Man Dies From Flesh-Eating Disease He Got While Fishing From a Boat

Zachary Stieber
By Zachary Stieber
July 25, 2019US News
Man Dies From Flesh-Eating Disease He Got While Fishing From a Boat
Stock photo of surgeons in an operating theatre. (CC0)

A Texas man has passed away after he got infected with a flesh-eating disease while fishing from a boat, his daughter said.

Jerry Sebek, 78, was fishing near Palacios on June 13.

Kim Sebek, his daughter, told HTV that he didn’t have any open wounds that the family knew of or a weakened immune system.

On the day of the fishing excursion, Jerry Sebek started experiencing symptoms including vomiting and breathing troubles.

Doctors thought he had heat exhaustion.

“We felt like he might be suffering from heat exhaustion, he had chills and he was vomiting a little bit and shivering, felt like he was running a fever,” Kim Sebek told Spectrum News.

The next morning, a strange rash had quickly worsened.

“You’re not talking about penny-sized blisters.
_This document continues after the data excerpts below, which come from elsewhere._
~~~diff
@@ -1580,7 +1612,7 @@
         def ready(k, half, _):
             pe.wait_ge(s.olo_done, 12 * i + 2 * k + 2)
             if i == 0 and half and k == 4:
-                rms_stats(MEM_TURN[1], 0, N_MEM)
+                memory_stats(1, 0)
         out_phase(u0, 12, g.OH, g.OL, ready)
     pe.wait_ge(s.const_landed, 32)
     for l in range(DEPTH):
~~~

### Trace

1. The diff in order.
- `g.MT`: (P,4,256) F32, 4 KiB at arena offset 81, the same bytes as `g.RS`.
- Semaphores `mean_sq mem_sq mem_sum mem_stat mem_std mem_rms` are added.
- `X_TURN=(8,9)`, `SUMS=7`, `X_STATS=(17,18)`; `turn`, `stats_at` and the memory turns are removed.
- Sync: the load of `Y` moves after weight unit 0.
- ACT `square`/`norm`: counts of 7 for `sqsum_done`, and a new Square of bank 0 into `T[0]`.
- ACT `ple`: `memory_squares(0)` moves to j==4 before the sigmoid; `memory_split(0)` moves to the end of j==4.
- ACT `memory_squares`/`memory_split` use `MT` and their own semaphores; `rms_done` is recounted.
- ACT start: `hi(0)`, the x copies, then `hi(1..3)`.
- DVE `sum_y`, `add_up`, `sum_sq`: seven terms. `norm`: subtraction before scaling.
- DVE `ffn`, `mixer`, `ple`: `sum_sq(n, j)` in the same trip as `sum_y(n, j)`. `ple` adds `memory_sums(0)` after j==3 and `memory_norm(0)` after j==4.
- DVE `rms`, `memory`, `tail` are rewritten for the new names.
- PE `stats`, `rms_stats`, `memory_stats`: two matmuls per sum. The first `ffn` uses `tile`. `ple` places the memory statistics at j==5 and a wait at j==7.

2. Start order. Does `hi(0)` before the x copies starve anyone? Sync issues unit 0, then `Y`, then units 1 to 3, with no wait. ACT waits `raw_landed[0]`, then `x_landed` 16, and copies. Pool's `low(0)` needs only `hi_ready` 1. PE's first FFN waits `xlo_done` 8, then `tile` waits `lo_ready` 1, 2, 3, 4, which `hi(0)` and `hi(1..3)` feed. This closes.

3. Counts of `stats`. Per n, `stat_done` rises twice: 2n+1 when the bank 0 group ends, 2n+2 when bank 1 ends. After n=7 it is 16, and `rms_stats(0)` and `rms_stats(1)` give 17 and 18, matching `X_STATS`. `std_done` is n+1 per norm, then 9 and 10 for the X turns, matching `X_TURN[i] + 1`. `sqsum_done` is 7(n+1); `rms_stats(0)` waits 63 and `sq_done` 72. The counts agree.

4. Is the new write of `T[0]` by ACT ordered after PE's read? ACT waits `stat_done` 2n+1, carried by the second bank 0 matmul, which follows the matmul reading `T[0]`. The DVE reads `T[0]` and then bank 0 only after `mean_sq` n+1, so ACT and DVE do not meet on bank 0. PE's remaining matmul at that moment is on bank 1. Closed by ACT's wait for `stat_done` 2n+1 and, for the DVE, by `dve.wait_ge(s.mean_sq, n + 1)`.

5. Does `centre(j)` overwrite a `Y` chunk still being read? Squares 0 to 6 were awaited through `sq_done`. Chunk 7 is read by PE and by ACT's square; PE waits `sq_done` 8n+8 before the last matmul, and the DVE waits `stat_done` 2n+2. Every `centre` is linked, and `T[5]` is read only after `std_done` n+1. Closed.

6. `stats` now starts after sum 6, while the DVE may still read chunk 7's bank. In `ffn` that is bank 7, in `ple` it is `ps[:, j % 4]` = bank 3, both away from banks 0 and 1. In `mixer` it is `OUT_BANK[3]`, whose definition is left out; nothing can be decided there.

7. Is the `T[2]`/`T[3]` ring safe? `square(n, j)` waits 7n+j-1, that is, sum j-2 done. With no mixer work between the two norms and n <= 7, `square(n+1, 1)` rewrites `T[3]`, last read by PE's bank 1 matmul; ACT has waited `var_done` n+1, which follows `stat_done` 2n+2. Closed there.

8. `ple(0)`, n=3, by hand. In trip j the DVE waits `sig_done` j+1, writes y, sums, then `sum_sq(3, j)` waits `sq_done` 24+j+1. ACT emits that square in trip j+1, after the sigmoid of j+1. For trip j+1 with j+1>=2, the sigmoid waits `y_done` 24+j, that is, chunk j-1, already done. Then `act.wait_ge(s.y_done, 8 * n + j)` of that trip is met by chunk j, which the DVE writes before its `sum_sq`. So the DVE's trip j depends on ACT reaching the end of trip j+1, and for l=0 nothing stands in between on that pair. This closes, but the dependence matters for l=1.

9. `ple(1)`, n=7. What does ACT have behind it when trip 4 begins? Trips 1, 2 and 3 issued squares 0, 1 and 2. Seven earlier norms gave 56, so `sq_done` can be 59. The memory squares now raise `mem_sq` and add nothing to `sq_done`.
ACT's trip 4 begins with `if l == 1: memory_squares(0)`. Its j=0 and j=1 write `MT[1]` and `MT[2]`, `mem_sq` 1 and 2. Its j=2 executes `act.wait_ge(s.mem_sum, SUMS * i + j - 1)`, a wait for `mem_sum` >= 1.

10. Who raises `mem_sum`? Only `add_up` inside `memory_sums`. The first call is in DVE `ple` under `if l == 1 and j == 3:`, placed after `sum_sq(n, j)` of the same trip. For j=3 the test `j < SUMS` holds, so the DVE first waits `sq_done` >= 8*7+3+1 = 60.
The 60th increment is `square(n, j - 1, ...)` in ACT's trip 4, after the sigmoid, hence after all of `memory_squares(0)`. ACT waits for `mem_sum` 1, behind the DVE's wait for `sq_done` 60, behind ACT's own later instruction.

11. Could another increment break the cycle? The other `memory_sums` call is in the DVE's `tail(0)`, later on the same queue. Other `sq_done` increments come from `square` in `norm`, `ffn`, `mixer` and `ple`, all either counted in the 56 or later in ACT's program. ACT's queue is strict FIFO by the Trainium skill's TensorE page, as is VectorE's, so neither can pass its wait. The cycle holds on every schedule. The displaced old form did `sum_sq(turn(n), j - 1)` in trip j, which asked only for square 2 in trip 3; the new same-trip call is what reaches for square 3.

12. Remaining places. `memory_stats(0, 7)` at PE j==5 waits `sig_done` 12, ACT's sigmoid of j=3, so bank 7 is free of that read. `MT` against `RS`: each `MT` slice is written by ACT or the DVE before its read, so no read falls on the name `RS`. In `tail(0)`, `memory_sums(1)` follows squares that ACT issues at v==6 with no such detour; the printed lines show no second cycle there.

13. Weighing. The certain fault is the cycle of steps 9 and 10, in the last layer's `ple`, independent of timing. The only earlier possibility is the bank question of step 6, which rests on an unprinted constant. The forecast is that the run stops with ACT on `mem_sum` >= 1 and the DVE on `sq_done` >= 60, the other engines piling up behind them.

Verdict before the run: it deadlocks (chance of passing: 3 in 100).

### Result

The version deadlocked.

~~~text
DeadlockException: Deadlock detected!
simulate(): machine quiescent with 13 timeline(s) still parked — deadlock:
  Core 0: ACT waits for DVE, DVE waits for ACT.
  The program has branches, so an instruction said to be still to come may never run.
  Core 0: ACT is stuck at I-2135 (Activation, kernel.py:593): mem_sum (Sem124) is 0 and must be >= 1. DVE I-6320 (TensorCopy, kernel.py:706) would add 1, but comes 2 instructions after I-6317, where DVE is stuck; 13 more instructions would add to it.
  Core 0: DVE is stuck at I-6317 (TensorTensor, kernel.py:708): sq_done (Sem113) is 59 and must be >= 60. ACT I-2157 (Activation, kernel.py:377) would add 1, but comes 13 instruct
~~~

You’re talking about quarter-sized blisters forming on his forearm and underneath his forearm, so you know it wasn’t a sunburn at that time,” said Kim Sebek.

At the hospital later that day, Jerry Sebek was diagnosed with vibriosis, also known as Vibrio.

Two weeks later, after amputations of one leg and one arm and a medically induced coma, Sebek was dead.

“I’m still a little shocked and in disbelief,” Kim Sebek told HTV. “Dad was a wonderful family man who loved to hunt and fish and do things out in the water … We’ve been coming here [Turtle Bay] for years, and this is just an unfortunate thing that happened.”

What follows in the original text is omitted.